Recommendations for using PDAF_generate_obs
The observationgeneration with PDAF_generate_obs
or PDAF_put_state_generate_obs
works analogously to the observation handling in the localized filters like LESTKF and LETKF. However, the observation generation does not modify the ensemble states and prepoststep_pdaf
is only called once before the each observation generation, but not afterwards. The routine init_dim_obs_f_pdaf
can be identical to the actuall assimilation case. It initializes the full observation dimension and usually also some more observation information (as described e.g. on the [wikio:init_dim_obs_f_pdaf detail page on init_dim_obs_f_pdaf]. Subsequently obs_op_f_pdaf
is applied. One can run the ensemble generation with a single ensemble member (dim_ens=1) or a larger ensemble. If dim_ens>1, the observation operator is applied to the ensemble mean state. The routine init_obserr_f_pdaf
provides PDAF with the vector of observation error standard deviations. This is used in combination with Gaussian random noise to compute the perturbations that are added to the true state to generate the observations.
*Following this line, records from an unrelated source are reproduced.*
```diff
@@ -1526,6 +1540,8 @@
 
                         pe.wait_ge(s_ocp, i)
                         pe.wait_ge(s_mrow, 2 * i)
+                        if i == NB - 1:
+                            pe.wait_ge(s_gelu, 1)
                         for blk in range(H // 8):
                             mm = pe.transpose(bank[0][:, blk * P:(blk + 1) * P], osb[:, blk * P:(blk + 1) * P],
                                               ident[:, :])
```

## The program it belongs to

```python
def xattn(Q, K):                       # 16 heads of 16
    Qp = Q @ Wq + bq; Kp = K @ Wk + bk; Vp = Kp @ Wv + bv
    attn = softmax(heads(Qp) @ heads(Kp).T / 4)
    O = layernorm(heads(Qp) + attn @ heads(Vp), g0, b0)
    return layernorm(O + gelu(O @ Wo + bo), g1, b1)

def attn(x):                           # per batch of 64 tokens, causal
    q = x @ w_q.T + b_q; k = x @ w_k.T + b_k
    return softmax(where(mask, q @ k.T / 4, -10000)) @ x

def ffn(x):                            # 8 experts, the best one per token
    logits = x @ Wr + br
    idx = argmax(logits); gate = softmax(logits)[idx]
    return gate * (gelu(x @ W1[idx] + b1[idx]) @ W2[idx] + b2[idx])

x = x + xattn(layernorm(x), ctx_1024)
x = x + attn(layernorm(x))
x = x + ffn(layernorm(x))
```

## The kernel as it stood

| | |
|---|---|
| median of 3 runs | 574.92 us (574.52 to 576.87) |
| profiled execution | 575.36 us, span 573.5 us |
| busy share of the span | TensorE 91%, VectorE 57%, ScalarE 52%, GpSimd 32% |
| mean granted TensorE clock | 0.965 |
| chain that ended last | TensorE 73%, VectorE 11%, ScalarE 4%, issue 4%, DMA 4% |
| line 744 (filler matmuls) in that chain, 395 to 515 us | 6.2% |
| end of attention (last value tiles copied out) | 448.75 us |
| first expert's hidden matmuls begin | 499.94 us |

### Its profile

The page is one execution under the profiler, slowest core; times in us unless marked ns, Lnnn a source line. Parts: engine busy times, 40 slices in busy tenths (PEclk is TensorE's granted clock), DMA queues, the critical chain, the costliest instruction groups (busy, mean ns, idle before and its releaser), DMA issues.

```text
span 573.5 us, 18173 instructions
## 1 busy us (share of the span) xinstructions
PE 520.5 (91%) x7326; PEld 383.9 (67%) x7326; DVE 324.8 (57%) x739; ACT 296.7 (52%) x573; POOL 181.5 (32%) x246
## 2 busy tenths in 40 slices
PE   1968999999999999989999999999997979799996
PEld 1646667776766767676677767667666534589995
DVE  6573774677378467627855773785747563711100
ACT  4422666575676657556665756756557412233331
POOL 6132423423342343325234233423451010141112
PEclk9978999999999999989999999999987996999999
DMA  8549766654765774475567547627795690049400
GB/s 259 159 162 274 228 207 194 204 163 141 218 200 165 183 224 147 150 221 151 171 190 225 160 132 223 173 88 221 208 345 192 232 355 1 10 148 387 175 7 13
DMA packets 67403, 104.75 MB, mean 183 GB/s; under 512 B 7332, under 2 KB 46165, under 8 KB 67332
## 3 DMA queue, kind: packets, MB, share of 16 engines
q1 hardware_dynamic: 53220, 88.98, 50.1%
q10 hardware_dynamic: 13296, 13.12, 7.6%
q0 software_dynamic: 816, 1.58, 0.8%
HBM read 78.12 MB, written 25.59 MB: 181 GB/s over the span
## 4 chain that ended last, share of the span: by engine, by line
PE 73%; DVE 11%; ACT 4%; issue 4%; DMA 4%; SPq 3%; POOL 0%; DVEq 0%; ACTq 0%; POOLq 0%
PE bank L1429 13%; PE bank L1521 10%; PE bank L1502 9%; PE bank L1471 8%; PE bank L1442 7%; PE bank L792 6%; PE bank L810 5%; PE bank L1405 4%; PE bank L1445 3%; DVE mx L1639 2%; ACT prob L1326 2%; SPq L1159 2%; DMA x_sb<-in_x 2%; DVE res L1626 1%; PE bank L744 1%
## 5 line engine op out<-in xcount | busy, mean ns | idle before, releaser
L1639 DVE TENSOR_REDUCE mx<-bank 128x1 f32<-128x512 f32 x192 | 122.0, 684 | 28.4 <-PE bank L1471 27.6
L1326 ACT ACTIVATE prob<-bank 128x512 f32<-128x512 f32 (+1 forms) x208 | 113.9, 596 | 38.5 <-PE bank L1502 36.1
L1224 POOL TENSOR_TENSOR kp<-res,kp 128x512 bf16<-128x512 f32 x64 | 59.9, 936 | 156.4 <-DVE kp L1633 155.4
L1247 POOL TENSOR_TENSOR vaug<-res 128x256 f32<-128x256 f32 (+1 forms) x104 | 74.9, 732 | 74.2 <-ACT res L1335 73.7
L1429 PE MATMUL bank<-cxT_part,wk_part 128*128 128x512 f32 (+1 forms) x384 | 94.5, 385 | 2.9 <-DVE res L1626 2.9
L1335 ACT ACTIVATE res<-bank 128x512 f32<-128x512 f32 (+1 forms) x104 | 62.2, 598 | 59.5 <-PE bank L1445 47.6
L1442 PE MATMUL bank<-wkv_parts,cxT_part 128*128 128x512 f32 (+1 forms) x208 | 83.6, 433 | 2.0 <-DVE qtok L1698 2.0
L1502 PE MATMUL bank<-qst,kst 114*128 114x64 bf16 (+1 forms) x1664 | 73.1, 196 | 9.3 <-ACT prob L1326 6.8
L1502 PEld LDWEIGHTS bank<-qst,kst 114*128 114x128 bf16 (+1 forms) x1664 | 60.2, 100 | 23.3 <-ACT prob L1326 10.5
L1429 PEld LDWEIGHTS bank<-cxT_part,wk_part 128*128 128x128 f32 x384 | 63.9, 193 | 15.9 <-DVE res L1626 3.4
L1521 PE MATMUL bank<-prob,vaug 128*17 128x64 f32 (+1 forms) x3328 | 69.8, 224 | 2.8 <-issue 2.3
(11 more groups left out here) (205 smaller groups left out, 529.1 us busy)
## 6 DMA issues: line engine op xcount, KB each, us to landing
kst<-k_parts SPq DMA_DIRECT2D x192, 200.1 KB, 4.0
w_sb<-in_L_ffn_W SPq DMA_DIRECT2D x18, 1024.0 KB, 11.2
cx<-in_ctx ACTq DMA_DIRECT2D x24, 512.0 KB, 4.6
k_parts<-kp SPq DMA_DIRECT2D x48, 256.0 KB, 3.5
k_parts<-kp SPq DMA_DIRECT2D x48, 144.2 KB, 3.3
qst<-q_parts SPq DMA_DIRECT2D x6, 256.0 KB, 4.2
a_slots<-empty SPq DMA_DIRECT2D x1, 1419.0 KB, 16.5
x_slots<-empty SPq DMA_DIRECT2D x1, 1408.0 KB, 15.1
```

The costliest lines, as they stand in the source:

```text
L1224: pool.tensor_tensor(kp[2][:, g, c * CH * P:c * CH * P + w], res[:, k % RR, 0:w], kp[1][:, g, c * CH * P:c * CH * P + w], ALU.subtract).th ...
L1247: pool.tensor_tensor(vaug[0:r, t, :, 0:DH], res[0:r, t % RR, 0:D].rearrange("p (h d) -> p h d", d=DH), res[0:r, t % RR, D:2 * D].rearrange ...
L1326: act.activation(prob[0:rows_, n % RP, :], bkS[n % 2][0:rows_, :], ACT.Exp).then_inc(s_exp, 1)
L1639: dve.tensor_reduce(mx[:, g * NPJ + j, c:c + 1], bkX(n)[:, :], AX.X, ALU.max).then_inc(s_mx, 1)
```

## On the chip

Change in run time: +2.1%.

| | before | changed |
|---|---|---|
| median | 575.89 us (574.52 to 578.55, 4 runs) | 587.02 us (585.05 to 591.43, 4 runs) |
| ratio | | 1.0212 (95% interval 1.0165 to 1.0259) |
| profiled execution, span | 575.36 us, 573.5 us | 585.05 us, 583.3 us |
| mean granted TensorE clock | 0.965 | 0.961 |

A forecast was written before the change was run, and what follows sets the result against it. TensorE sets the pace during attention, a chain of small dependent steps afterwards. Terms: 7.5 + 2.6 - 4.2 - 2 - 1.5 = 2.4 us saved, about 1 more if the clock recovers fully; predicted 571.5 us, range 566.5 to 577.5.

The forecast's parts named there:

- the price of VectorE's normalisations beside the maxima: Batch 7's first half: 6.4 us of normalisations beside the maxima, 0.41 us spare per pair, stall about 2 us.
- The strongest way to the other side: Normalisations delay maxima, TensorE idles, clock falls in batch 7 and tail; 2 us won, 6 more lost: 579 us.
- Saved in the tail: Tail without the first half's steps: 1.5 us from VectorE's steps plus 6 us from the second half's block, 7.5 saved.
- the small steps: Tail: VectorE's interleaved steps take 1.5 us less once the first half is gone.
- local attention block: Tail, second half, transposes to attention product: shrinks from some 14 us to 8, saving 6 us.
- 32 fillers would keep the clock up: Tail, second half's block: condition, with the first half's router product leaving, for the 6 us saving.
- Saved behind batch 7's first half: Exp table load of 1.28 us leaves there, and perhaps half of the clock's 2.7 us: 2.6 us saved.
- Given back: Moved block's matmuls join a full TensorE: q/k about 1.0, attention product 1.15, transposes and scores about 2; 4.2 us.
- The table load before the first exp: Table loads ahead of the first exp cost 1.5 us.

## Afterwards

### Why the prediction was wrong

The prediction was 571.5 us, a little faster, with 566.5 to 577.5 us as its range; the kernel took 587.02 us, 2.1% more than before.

Finally get_obs_f_pdaf
gives the user access to the generated synthetic observation vector so that one can write it to a file for later use (See the page on the template file readwrite_obs.F90 for a description how the observations can be written to a file and used later on).
If one has access to real observations, one can use the implementation of init_dim_obs_f_pdaf
and obs_ob_f_pdaf
for these observations to generate synthetic observations simulating these real observations. Thus one runs the observation generation using these routines without any modifications.
Using the synthetic observations in twin experiments
To perform a twin experiment using the synthetic observations generated by PDAF, one runs the data assimilation as one would with real observations. If one already initializes the vector of actual observations in the routine init_dim_obs_f
one only needs to small modification of this routine. Namely, only required modification is that at the end of init_dim_obs_f
one overwrites the vector of real observations with the values from the synthetic observations. If one uses the template file readwrite_obs.F90
for this, one can use read_syn_obs
from this file at the end of init_dim_obs_f
to overwrite the observatio vector. To allow for a flexible switching between the case using real observations and the twin experiment, one can for example introduce a flag twin_experiment
that controls whether the real observation values are overwritten.
Example implementations using PDAF_put_state_generate_obs
and readwrite_obs.F90
are provided by the implementation of PDAF with the Lorenz96 model in models/classical/lorenz96/
. These also use the flag twin_experiment
to activate the twin experiment (Note: The Lorenz96 model case always use simulated observations. Nonetheless, it allows to see how the synthetic observations are generated with PDAF and how they are used in a twin experiment).